### What the task asks
Each of the records that follow needs an exact reproduction.

### Data shown
==========
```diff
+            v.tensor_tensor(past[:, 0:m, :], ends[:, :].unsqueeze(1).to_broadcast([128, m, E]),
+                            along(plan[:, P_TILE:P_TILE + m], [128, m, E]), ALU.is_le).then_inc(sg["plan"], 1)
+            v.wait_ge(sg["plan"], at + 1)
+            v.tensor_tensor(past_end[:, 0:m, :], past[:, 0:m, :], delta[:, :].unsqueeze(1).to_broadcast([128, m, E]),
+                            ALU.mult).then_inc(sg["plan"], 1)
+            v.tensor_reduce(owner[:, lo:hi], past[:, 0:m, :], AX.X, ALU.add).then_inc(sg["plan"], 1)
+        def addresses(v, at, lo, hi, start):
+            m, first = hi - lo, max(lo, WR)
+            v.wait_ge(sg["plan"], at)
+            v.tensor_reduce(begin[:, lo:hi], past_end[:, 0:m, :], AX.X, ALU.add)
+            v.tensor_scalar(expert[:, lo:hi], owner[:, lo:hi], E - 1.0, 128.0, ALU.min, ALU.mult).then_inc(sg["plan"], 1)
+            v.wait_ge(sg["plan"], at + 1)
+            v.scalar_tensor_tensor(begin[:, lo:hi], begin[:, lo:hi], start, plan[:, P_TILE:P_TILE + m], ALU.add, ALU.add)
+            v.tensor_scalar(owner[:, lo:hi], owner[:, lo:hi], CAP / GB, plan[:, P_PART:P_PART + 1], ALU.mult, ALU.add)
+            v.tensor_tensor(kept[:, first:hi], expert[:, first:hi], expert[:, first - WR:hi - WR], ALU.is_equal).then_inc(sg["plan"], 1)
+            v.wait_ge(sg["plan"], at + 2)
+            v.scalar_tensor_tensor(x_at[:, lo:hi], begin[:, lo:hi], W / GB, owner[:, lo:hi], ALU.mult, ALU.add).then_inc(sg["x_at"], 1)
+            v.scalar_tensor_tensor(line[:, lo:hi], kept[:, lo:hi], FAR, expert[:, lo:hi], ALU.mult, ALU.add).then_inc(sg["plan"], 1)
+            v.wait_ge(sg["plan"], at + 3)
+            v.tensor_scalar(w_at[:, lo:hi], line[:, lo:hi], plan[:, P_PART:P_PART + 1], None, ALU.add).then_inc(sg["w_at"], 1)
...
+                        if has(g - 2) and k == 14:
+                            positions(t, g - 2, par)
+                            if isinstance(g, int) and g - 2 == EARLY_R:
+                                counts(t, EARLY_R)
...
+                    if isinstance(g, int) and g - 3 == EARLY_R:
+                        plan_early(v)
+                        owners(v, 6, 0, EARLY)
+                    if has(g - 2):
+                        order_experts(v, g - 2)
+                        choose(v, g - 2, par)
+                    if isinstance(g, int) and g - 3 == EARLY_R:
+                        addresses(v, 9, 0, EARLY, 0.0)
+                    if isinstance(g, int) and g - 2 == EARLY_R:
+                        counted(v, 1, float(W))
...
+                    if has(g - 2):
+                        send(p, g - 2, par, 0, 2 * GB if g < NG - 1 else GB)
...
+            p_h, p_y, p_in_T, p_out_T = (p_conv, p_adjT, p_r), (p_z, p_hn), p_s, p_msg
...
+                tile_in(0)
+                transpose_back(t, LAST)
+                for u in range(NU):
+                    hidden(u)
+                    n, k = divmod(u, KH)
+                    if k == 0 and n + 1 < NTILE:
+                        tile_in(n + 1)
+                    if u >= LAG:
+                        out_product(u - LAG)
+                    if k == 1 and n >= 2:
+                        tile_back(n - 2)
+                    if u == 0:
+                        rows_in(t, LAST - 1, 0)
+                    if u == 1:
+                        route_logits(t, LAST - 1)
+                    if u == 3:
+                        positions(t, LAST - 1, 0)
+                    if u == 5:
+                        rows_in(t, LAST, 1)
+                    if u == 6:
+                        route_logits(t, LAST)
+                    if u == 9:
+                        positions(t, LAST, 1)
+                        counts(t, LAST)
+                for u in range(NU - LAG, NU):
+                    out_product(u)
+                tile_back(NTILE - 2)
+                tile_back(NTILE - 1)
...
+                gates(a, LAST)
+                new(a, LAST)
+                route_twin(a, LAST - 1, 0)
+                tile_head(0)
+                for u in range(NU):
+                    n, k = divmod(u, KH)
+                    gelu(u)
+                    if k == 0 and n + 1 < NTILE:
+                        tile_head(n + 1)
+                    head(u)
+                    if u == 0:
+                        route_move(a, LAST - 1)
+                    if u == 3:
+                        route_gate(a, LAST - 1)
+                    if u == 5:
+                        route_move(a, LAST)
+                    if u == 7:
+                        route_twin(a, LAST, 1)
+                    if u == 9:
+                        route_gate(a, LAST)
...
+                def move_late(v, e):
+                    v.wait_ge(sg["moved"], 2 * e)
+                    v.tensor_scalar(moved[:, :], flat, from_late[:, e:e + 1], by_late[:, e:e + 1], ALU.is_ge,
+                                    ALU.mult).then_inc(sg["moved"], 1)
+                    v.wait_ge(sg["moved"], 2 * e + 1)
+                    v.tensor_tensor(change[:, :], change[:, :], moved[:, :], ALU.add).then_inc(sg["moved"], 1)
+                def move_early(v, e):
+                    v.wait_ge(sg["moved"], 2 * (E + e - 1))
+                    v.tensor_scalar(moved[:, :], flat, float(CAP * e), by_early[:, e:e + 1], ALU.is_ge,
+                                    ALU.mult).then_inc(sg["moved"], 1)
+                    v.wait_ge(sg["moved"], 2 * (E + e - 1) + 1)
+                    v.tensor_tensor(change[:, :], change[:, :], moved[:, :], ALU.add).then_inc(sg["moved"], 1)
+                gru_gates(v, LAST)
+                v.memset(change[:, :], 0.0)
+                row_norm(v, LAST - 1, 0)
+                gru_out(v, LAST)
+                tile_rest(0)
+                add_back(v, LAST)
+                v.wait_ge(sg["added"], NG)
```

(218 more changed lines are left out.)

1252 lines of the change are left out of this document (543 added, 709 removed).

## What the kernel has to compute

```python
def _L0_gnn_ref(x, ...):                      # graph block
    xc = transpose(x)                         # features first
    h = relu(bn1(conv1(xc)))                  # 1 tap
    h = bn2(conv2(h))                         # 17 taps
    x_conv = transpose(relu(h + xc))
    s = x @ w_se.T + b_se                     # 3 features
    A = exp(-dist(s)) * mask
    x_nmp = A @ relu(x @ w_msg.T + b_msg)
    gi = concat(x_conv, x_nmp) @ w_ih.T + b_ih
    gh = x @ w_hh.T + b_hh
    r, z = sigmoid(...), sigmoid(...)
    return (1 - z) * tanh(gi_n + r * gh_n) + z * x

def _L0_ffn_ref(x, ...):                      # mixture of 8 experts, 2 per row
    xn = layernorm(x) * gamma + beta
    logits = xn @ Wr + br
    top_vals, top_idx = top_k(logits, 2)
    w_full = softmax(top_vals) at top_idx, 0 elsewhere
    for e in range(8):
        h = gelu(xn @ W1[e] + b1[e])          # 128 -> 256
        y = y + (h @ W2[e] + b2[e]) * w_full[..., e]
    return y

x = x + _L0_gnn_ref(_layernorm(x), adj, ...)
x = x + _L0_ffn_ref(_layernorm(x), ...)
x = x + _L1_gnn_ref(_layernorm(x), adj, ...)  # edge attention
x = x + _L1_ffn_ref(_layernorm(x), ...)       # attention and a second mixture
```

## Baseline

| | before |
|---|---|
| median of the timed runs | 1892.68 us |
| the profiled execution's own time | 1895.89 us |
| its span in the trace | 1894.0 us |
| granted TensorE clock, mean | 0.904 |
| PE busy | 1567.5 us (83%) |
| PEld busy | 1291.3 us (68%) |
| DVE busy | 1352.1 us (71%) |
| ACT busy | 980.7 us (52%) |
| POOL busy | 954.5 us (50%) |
==========
### Answer box
```diff
+            v.tensor_tensor(past[:, 0:m, :], ends[:, :].unsqueeze(1).to_broadcast([128, m, E]),
+                            along(plan[:, P_TILE:P_TILE + m], [128, m, E]), ALU.is_le).then_inc(sg["plan"], 1)
+            v.wait_ge(sg["plan"], at + 1)
+            v.tensor_tensor(past_end[:, 0:m, :], past[:, 0:m, :], delta[:, :].unsqueeze(1).to_broadcast([128, m, E]),
+                            ALU.mult).then_inc(sg["plan"], 1)
+            v.tensor_reduce(owner[:, lo:hi], past[:, 0:m, :], AX.X, ALU.add).then_inc(sg["plan"], 1)
+        def addresses(v, at, lo, hi, start):
+            m, first = hi - lo, max(lo, WR)
+            v.wait_ge(sg["plan"], at)
+            v.tensor_reduce(begin[:, lo:hi], past_end[:, 0:m, :], AX.X, ALU.add)
+            v.tensor_scalar(expert[:, lo:hi], owner[:, lo:hi], E - 1.0, 128.0, ALU.min, ALU.mult).then_inc(sg["plan"], 1)
+            v.wait_ge(sg["plan"], at + 1)
+            v.scalar_tensor_tensor(begin[:, lo:hi], begin[:, lo:hi], start, plan[:, P_TILE:P_TILE + m], ALU.add, ALU.add)
+            v.tensor_scalar(owner[:, lo:hi], owner[:, lo:hi], CAP / GB, plan[:, P_PART:P_PART + 1], ALU.mult, ALU.add)
+            v.tensor_tensor(kept[:, first:hi], expert[:, first:hi], expert[:, first - WR:hi - WR], ALU.is_equal).then_inc(sg["plan"], 1)
+            v.wait_ge(sg["plan"], at + 2)
+            v.scalar_tensor_tensor(x_at[:, lo:hi], begin[:, lo:hi], W / GB, owner[:, lo:hi], ALU.mult, ALU.add).then_inc(sg["x_at"], 1)
+            v.scalar_tensor_tensor(line[:, lo:hi], kept[:, lo:hi], FAR, expert[:, lo:hi], ALU.mult, ALU.add).then_inc(sg["plan"], 1)
+            v.wait_ge(sg["plan"], at + 3)
+            v.tensor_scalar(w_at[:, lo:hi], line[:, lo:hi], plan[:, P_PART:P_PART + 1], None, ALU.add).then_inc(sg["w_at"], 1)
...
+                        if has(g - 2) and k == 14:
+                            positions(t, g - 2, par)
+                            if isinstance(g, int) and g - 2 == EARLY_R:
+                                counts(t, EARLY_R)
...
+                    if isinstance(g, int) and g - 3 == EARLY_R:
+                        plan_early(v)
+                        owners(v, 6, 0, EARLY)
+                    if has(g - 2):
+                        order_experts(v, g - 2)
+                        choose(v, g - 2, par)
+                    if isinstance(g, int) and g - 3 == EARLY_R:
+                        addresses(v, 9, 0, EARLY, 0.0)
+                    if isinstance(g, int) and g - 2 == EARLY_R:
+                        counted(v, 1, float(W))
...
+                    if has(g - 2):
+                        send(p, g - 2, par, 0, 2 * GB if g < NG - 1 else GB)
...
+            p_h, p_y, p_in_T, p_out_T = (p_conv, p_adjT, p_r), (p_z, p_hn), p_s, p_msg
...
+                tile_in(0)
+                transpose_back(t, LAST)
+                for u in range(NU):
+                    hidden(u)
+                    n, k = divmod(u, KH)
+                    if k == 0 and n + 1 < NTILE:
+                        tile_in(n + 1)
+                    if u >= LAG:
+                        out_product(u - LAG)
+                    if k == 1 and n >= 2:
+                        tile_back(n - 2)
+                    if u == 0:
+                        rows_in(t, LAST - 1, 0)
+                    if u == 1:
+                        route_logits(t, LAST - 1)
+                    if u == 3:
+                        positions(t, LAST - 1, 0)
+                    if u == 5:
+                        rows_in(t, LAST, 1)
+                    if u == 6:
+                        route_logits(t, LAST)
+                    if u == 9:
+                        positions(t, LAST, 1)
+                        counts(t, LAST)
+                for u in range(NU - LAG, NU):
+                    out_product(u)
+                tile_back(NTILE - 2)
+                tile_back(NTILE - 1)
...
+                gates(a, LAST)
+                new(a, LAST)
+                route_twin(a, LAST - 1, 0)
+                tile_head(0)
+                for u in range(NU):
+                    n, k = divmod(u, KH)
+                    gelu(u)
+                    if k == 0 and n + 1 < NTILE:
+                        tile_head(n + 1)
+                    head(u)
+                    if u == 0:
+                        route_move(a, LAST - 1)
+                    if u == 3:
+                        route_gate(a, LAST - 1)
+                    if u == 5:
+                        route_move(a, LAST)
+                    if u == 7:
+                        route_twin(a, LAST, 1)
+                    if u == 9:
+                        route_gate(a, LAST)
...
+                def move_late(v, e):
+                    v.wait_ge(sg["moved"], 2 * e)
+                    v.tensor_scalar(moved[:, :], flat, from_late[:, e:e + 1], by_late[:, e:e + 1], ALU.is_ge,
+                                    ALU.mult).then_inc(sg["moved"], 1)
+                    v.wait_ge(sg["moved"], 2 * e + 1)
+                    v.tensor_tensor(change[:, :], change[:, :], moved[:, :], ALU.add).then_inc(sg["moved"], 1)
+                def move_early(v, e):
+                    v.wait_ge(sg["moved"], 2 * (E + e - 1))
+                    v.tensor_scalar(moved[:, :], flat, float(CAP * e), by_early[:, e:e + 1], ALU.is_ge,
+                                    ALU.mult).then_inc(sg["moved"], 1)
+                    v.wait_ge(sg["moved"], 2 * (E + e - 1) + 1)
+                    v.tensor_tensor(change[:, :], change[:, :], moved[:, :], ALU.add).then_inc(sg["moved"], 1)
+                gru_gates(v, LAST)
+                v.memset(change[:, :], 0.0)
+                row_norm(v, LAST - 1, 0)
+                gru_out(v, LAST)
+                tile_rest(0)
+                add_back(v, LAST)
+                v.wait_ge(sg["added"], NG)
```

(218 more changed lines are left out.)

1252 lines of the change are left out of this document (543 added, 709 removed).

## What the kernel has to compute

```python
def _L0_gnn_ref(x, ...):                      # graph block
    xc = transpose(x)                         # features first
    h = relu(bn1(conv1(xc)))                  # 1 tap
    h = bn2(conv2(h))                         # 17 taps
    x_conv = transpose(relu(h + xc))
    s = x @ w_se.T + b_se                     # 3 features
    A = exp(-dist(s)) * mask
    x_nmp = A @ relu(x @ w_msg.T + b_msg)
    gi = concat(x_conv, x_nmp) @ w_ih.T + b_ih
    gh = x @ w_hh.T + b_hh
    r, z = sigmoid(...), sigmoid(...)
    return (1 - z) * tanh(gi_n + r * gh_n) + z * x

def _L0_ffn_ref(x, ...):                      # mixture of 8 experts, 2 per row
    xn = layernorm(x) * gamma + beta
    logits = xn @ Wr + br
    top_vals, top_idx = top_k(logits, 2)
    w_full = softmax(top_vals) at top_idx, 0 elsewhere
    for e in range(8):
        h = gelu(xn @ W1[e] + b1[e])          # 128 -> 256
        y = y + (h @ W2[e] + b2[e]) * w_full[..., e]
    return y

x = x + _L0_gnn_ref(_layernorm(x), adj, ...)
x = x + _L0_ffn_ref(_layernorm(x), ...)
x = x + _L1_gnn_ref(_layernorm(x), adj, ...)  # edge attention
x = x + _L1_ffn_ref(_layernorm(x), ...)       # attention and a second mixture
```

## Baseline

| | before |
|---|---|
| median of the timed runs | 1892.68 us |
| the profiled execution's own time | 1895.89 us |
| its span in the trace | 1894.0 us |
| granted TensorE clock, mean | 0.904 |
| PE busy | 1567.5 us (83%) |
| PEld busy | 1291.3 us (68%) |
| DVE busy | 1352.1 us (71%) |
| ACT busy | 980.7 us (52%) |
| POOL busy | 954.5 us (50%) |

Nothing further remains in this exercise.